▶ [WHAT THIS TASK INVOLVES] Look for "15. Ends. Step" in the entries below. Then write out exactly the line that holds it and every line after it, to the last, and nothing else.

+ + + + + + +

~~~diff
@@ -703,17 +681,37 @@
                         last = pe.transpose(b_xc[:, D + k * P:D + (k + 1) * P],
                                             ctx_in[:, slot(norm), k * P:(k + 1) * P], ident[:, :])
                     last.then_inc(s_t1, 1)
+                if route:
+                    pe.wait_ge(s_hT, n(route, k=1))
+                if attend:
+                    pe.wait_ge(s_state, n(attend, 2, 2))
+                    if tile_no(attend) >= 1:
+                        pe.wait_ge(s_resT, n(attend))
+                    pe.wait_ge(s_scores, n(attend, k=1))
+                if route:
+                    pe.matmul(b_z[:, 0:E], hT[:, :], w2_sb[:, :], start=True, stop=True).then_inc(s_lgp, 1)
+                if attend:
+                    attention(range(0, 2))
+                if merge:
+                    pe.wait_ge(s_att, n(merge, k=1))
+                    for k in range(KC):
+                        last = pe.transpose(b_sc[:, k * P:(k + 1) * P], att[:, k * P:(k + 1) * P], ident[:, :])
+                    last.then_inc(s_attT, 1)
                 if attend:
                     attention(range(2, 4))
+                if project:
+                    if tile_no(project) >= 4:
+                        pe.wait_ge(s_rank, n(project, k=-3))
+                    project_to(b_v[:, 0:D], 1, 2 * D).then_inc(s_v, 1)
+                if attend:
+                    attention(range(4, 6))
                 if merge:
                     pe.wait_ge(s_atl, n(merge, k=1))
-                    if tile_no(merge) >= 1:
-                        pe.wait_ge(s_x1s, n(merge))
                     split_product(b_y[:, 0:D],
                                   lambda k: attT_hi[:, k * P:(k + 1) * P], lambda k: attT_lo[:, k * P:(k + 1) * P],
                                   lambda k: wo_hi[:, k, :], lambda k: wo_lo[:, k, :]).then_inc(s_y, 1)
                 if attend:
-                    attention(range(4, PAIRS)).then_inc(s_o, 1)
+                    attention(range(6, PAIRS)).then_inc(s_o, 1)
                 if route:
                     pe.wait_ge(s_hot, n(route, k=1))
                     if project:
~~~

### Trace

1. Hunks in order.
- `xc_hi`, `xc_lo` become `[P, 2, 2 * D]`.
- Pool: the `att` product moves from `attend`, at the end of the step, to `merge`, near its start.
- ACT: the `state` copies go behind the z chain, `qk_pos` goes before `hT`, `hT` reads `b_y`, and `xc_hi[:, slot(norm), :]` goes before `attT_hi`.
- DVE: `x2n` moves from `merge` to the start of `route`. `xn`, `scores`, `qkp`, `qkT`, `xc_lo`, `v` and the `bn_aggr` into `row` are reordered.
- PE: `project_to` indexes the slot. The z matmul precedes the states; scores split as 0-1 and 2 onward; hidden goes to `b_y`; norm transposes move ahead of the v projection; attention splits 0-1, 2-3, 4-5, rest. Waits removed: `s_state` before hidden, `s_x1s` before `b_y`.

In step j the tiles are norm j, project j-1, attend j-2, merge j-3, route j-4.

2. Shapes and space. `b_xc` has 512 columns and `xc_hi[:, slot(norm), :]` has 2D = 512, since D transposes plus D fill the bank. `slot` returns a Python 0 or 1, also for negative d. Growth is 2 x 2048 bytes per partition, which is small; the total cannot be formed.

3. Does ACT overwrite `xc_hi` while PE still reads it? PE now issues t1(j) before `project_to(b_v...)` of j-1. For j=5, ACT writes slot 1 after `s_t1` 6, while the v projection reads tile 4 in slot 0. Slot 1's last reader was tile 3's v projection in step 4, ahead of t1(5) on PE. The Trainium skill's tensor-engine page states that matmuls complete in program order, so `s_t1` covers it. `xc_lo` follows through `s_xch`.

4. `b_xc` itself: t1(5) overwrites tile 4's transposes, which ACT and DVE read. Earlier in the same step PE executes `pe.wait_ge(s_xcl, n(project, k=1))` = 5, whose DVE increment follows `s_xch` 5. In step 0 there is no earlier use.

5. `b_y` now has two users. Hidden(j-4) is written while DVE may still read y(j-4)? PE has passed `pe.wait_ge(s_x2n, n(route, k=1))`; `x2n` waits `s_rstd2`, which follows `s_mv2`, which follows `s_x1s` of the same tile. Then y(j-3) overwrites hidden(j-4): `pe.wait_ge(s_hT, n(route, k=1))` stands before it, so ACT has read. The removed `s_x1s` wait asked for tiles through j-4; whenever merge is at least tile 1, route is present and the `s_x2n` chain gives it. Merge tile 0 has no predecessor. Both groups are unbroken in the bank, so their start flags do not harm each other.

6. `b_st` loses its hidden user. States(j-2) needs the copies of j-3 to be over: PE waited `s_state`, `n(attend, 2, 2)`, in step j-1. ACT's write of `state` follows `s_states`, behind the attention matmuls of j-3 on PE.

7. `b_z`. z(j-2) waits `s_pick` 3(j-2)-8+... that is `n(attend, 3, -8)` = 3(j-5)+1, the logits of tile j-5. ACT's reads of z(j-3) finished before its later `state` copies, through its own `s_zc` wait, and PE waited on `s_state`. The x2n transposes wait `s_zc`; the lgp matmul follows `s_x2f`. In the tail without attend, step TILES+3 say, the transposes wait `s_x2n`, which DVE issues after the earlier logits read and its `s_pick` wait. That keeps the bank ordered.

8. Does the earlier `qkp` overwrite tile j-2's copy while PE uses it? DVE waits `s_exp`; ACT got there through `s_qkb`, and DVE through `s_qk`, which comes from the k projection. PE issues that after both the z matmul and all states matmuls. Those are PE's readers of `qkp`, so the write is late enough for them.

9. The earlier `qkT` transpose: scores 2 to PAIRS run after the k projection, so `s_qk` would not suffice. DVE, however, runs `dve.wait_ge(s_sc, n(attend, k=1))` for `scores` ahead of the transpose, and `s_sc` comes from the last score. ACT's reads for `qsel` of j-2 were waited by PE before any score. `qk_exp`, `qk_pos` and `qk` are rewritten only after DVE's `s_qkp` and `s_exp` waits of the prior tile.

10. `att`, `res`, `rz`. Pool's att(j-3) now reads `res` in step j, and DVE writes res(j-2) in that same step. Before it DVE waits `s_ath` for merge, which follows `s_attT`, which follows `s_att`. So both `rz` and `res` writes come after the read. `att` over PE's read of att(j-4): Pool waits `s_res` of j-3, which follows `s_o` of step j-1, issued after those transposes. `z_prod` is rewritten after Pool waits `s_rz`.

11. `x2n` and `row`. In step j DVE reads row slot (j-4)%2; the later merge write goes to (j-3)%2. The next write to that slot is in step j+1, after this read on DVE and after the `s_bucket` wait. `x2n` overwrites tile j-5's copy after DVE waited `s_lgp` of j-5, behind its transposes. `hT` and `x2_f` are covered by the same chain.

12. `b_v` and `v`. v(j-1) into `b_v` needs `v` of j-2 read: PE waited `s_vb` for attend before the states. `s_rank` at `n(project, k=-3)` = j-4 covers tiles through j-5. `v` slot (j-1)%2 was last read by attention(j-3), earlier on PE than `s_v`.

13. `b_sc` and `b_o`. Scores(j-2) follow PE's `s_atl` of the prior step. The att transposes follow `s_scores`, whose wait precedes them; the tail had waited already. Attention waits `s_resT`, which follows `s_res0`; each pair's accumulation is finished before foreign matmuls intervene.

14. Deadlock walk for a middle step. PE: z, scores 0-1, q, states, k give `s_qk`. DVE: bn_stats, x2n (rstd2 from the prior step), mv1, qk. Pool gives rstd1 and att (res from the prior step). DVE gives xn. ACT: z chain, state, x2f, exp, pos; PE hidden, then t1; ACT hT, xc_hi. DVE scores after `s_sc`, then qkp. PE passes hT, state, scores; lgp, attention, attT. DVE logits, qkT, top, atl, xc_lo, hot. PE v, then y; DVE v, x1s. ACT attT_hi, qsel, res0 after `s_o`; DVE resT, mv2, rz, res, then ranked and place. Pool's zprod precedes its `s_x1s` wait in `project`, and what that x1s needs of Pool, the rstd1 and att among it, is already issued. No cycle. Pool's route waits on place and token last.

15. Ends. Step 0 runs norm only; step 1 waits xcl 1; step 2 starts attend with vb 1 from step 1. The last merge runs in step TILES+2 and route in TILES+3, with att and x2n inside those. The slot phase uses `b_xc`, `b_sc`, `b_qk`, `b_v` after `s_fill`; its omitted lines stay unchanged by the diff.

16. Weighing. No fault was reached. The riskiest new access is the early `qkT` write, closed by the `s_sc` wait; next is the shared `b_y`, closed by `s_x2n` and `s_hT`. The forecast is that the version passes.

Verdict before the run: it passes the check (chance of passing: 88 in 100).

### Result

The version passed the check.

+ + + + + + +

▶ [SOLUTION TO THIS PROBLEM]
15. Ends. Step 0 runs norm only; step 1 waits xcl 1; step 2 starts attend with vb 1 from step 1. The last merge runs in step TILES+2 and route in TILES+3, with att and x2n inside those. The slot phase uses `b_xc`, `b_sc`, `b_qk`, `b_v` after `s_fill`; its omitted lines stay unchanged by the diff.

16. Weighing. No fault was reached. The riskiest new access is the early `qkT` write, closed by the `s_sc` wait; next is the shared `b_y`, closed by `s_x2n` and `s_hT`. The forecast is that the version passes.

Verdict before the run: it passes the check (chance of passing: 88 in 100).

### Result

The version passed the check.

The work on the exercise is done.